The Million-Token Context: From Marketing Promise to Practical Reality
Supporting a one-million-token context window has long been more of a marketing claim than a practical capability, because the computational cost made regular usage economically prohibitive. The V4 series flips this equation.
At one-million-token context, DeepSeek-V4-Pro consumes only 27% of the computational operations per token compared to V3.2, while Flash reaches just 10%. The KV cache shrinks to 10% and 7% respectively. These aren’t marginal improvements — they fundamentally redefine what it means for a model to ingest an entire codebase or a massive knowledge repository in a single session without prohibitive costs.
On the MRCR benchmark for information retrieval at one million tokens, Pro-Max scored 83.5%, surpassing Gemini-3.1-Pro. More significant than the number itself is the stability: retrieval performance remains nearly flat up to 128,000 tokens before beginning a gradual, gentle decline toward the end of the window — a far less steep degradation curve than competing models exhibit.
The Competitive Landscape: Where Does DeepSeek-V4 Stand Now?

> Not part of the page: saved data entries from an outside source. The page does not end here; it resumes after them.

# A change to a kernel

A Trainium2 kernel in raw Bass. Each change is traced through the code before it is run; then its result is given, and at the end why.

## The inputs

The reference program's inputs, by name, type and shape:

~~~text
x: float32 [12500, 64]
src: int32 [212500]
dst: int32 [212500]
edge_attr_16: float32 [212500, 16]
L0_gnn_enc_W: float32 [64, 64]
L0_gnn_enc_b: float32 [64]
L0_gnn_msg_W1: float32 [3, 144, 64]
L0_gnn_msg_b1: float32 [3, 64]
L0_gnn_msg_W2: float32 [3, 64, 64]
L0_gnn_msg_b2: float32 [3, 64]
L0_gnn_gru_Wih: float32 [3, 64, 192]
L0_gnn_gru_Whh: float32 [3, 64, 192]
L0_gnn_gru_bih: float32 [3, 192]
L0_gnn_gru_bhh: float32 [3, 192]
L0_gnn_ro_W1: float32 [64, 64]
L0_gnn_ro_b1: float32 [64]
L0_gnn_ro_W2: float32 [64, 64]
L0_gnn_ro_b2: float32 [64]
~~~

In competitive programming, DeepSeek-V4-Pro is the strongest open-source model to date, without qualification. In agentic tasks — where the model is asked to use external tools and complete multi-step workflows — it scored 73.6% on MCPAtlas, outperforming both GPT-5.4 xHigh and Gemini-3.1-Pro-High. And in the company’s internal evaluation on real-world production engineering tasks, it achieved a 67% success rate compared to 70% for Claude Opus 4.5 and 47% for Claude Sonnet 4.5.

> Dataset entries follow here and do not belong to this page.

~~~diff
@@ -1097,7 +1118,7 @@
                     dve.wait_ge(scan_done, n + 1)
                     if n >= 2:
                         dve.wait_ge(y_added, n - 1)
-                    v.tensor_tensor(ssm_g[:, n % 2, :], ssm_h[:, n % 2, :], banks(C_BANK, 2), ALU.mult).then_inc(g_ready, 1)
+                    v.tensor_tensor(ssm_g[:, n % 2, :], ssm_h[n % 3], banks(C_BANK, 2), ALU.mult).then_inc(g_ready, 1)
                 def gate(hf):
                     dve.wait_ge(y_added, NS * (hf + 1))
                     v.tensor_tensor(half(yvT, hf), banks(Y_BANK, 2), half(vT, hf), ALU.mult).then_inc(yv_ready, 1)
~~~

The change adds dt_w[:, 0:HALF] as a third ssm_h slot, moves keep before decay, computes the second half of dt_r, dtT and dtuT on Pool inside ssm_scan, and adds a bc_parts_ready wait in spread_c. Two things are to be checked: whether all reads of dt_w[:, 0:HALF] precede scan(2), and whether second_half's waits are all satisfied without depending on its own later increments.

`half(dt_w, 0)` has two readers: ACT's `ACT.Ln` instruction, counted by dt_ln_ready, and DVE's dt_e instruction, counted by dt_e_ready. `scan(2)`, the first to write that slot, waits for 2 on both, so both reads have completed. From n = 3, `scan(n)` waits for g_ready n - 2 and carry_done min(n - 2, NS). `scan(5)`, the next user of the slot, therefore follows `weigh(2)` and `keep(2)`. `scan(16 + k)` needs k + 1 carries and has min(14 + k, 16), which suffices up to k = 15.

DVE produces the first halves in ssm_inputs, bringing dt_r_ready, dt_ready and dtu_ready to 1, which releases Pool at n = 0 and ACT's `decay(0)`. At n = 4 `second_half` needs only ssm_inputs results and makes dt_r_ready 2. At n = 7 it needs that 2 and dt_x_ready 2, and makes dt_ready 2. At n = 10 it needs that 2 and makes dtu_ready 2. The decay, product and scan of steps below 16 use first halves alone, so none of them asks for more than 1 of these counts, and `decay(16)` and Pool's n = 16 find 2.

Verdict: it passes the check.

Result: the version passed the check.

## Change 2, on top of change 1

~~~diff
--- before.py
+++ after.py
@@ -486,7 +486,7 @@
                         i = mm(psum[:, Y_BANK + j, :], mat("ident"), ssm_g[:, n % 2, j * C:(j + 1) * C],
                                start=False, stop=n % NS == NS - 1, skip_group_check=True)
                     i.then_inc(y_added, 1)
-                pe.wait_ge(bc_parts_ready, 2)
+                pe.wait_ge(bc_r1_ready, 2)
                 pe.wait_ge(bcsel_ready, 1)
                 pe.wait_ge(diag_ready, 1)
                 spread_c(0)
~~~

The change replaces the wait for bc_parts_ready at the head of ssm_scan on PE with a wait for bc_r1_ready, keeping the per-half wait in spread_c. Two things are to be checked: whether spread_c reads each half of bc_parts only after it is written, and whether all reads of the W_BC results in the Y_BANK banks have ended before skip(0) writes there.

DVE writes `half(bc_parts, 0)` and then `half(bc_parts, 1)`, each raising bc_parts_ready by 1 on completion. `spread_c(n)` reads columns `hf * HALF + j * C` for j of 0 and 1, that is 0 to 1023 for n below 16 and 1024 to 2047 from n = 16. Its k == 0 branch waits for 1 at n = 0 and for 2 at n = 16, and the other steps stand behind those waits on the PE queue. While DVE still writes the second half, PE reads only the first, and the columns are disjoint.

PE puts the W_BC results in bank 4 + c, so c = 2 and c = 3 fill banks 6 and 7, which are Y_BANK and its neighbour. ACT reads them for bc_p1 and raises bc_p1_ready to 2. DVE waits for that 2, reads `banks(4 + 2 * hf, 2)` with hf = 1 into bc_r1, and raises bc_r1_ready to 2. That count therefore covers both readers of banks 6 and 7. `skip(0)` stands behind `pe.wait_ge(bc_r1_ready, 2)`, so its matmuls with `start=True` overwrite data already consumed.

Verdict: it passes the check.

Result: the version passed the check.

These numbers paint a clearer picture than headlines alone might suggest: the gap between open and closed models hasn’t disappeared, but it has shrunk dramatically in some domains and nearly vanished in programming. The open question now isn’t about what DeepSeek achieved with this release — it’s about what the next iterations might deliver if the company continues on this trajectory of architectural innovation rather than merely scaling up. Are we witnessing the beginning of an era where open-source models become the first choice for developers and researchers, not just the economical alternative?